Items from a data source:

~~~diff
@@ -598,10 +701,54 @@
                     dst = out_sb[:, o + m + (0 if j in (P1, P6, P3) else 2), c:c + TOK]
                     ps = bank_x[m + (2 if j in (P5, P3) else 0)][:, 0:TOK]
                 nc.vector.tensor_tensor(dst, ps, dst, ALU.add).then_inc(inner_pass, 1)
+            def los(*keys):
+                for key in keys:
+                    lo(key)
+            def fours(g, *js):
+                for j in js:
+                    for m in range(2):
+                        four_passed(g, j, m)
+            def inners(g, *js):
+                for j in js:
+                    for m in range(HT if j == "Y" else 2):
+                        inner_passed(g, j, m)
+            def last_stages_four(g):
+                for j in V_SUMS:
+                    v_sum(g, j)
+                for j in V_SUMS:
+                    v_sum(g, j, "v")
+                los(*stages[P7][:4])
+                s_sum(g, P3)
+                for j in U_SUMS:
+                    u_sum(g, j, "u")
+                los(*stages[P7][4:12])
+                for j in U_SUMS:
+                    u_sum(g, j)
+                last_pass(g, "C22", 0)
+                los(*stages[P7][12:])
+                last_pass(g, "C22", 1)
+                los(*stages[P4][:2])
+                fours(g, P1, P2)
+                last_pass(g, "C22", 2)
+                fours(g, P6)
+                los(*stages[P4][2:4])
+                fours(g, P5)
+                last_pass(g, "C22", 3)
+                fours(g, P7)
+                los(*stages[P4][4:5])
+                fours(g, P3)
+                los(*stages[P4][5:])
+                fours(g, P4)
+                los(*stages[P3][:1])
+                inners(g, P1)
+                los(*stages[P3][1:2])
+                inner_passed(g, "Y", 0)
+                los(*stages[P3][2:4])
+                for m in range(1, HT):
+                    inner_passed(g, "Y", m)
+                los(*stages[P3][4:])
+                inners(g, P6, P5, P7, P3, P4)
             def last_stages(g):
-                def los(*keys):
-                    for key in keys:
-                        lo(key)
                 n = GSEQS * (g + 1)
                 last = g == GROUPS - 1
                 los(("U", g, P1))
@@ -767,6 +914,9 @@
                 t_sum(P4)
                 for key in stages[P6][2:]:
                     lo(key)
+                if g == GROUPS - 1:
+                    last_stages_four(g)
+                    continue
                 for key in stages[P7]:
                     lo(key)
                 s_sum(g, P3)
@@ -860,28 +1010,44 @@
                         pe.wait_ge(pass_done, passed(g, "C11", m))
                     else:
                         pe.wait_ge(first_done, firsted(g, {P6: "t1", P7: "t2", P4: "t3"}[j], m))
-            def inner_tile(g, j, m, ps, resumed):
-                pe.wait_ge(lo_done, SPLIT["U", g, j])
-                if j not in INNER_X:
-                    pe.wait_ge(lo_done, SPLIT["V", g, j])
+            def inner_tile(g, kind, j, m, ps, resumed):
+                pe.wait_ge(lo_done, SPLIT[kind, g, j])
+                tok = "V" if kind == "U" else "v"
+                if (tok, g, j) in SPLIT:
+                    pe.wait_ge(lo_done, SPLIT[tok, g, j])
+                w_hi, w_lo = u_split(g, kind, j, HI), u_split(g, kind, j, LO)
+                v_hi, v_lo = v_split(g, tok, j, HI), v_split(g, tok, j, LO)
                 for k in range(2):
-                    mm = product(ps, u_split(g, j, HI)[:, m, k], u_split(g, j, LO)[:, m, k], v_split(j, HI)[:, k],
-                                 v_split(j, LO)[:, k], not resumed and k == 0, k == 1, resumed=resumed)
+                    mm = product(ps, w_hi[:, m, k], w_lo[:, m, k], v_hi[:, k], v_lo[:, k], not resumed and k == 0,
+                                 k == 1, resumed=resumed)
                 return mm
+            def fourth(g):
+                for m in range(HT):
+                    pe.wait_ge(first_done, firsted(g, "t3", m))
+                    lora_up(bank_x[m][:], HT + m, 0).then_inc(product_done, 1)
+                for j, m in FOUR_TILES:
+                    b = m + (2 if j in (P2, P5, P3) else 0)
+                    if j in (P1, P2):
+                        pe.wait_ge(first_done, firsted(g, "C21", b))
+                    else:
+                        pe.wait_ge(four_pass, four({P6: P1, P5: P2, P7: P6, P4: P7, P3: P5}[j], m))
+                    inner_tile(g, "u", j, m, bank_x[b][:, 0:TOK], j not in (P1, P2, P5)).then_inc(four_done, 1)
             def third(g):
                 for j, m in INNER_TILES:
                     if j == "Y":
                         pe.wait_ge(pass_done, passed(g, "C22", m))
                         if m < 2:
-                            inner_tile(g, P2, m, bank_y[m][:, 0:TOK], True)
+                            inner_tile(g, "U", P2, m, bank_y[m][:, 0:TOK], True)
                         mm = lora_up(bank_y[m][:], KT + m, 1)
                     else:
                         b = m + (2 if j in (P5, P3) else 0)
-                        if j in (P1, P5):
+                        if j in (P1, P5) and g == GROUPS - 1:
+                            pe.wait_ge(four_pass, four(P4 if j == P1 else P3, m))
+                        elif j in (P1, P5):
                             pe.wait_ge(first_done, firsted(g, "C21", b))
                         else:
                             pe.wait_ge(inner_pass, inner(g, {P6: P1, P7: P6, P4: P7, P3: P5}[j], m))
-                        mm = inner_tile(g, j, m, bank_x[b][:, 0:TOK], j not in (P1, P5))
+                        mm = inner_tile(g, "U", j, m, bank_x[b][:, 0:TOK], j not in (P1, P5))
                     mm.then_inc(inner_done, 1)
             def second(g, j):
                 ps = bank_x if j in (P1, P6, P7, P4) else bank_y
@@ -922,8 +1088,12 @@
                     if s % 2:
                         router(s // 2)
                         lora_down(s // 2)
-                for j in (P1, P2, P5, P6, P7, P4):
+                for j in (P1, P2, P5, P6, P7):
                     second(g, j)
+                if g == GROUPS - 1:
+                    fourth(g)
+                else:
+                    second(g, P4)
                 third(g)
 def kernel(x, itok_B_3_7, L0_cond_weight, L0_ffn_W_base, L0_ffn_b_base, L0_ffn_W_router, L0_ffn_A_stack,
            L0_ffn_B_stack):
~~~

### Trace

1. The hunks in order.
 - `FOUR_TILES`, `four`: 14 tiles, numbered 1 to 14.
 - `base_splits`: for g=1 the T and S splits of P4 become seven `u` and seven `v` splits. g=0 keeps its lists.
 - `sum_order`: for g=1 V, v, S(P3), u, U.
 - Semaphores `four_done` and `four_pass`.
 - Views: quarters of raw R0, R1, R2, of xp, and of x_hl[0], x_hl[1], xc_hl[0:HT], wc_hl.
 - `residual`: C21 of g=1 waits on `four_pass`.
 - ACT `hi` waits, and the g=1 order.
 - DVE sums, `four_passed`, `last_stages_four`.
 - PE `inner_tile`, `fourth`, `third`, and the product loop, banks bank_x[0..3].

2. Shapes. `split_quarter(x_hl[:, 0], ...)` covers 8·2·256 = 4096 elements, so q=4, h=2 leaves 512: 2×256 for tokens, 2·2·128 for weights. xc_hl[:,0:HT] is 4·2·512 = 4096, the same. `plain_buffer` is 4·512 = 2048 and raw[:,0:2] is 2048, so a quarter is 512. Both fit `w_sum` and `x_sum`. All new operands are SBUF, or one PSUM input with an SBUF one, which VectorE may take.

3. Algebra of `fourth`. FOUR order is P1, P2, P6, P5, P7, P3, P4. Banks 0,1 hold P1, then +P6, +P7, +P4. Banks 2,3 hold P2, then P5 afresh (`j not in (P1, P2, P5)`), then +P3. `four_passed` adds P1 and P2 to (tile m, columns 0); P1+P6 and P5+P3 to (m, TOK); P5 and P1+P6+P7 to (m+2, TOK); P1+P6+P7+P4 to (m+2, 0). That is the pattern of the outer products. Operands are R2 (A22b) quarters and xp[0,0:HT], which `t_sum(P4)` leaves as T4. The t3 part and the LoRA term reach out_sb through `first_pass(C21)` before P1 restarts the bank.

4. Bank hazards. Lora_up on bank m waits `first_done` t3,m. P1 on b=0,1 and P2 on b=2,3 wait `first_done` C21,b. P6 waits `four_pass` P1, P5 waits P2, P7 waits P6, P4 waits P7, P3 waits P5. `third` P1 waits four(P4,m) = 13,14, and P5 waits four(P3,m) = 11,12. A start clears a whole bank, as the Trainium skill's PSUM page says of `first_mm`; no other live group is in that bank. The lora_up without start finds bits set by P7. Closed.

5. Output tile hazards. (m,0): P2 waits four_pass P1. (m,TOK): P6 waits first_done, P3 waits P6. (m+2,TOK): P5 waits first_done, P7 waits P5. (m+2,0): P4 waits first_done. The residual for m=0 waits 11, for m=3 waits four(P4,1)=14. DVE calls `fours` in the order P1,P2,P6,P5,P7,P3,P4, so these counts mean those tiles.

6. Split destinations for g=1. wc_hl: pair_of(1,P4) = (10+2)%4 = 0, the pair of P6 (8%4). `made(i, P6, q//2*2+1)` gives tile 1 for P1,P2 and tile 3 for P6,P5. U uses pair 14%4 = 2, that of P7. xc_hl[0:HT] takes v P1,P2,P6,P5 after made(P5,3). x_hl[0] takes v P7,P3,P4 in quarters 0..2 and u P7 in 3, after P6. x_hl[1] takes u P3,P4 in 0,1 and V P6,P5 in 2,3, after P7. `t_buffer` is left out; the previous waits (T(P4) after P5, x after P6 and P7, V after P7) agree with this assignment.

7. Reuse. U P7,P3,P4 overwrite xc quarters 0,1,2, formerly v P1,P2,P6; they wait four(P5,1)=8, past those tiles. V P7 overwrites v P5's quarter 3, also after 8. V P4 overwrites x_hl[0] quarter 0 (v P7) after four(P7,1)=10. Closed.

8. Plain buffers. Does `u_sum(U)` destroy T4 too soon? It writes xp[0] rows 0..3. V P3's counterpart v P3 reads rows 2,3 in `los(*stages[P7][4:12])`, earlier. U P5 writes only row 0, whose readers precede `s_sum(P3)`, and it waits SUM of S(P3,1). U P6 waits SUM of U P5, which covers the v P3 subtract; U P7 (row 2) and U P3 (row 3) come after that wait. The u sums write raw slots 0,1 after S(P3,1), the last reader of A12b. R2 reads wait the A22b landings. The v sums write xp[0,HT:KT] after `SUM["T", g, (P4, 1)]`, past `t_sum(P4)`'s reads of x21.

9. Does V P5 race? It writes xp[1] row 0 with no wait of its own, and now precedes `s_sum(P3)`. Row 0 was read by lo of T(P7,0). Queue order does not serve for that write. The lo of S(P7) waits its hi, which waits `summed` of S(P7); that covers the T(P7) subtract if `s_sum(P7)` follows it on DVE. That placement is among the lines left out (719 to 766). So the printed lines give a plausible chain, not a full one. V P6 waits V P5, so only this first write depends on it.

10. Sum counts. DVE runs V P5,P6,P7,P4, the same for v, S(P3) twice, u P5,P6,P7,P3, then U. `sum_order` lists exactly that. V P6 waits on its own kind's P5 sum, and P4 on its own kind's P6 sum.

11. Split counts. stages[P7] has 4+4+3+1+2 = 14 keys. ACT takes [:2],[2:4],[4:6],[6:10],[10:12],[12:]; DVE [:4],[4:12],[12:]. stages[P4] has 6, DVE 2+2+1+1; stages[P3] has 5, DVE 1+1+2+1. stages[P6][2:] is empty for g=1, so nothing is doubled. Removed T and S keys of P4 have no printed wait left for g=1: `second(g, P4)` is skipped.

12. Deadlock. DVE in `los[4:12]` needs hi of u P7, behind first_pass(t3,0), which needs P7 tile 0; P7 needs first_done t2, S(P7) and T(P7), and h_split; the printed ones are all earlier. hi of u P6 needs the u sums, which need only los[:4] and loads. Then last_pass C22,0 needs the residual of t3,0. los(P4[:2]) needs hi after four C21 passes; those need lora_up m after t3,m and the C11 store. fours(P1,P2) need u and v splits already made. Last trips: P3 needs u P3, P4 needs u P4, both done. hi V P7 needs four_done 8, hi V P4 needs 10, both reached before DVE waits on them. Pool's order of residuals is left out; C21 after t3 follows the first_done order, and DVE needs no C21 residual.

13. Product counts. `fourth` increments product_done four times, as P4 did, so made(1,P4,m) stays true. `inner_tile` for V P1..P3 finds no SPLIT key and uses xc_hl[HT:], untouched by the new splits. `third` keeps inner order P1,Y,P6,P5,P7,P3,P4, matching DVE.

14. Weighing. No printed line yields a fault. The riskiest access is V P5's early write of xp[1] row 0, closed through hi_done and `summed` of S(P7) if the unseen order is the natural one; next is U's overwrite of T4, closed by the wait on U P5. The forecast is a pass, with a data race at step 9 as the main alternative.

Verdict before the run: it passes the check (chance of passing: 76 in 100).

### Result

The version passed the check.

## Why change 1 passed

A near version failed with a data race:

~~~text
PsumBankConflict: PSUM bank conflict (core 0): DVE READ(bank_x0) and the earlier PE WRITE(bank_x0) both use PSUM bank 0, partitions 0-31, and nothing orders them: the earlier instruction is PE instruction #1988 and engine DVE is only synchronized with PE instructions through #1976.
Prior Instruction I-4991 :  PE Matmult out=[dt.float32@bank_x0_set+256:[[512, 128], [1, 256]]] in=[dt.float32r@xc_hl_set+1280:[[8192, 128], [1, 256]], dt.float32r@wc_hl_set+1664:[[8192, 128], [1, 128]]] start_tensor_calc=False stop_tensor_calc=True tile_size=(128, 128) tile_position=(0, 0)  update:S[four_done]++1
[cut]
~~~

» What to produce
Scan the records above and show every line in which the word "past" occurs.

» Task solution
7. Reuse. U P7,P3,P4 overwrite xc quarters 0,1,2, formerly v P1,P2,P6; they wait four(P5,1)=8, past those tiles. V P7 overwrites v P5's quarter 3, also after 8. V P4 overwrites x_hl[0] quarter 0 (v P7) after four(P7,1)=10. Closed.
8. Plain buffers. Does `u_sum(U)` destroy T4 too soon? It writes xp[0] rows 0..3. V P3's counterpart v P3 reads rows 2,3 in `los(*stages[P7][4:12])`, earlier. U P5 writes only row 0, whose readers precede `s_sum(P3)`, and it waits SUM of S(P3,1). U P6 waits SUM of U P5, which covers the v P3 subtract; U P7 (row 2) and U P3 (row 3) come after that wait. The u sums write raw slots 0,1 after S(P3,1), the last reader of A12b. R2 reads wait the A22b landings. The v sums write xp[0,HT:KT] after `SUM["T", g, (P4, 1)]`, past `t_sum(P4)`'s reads of x21.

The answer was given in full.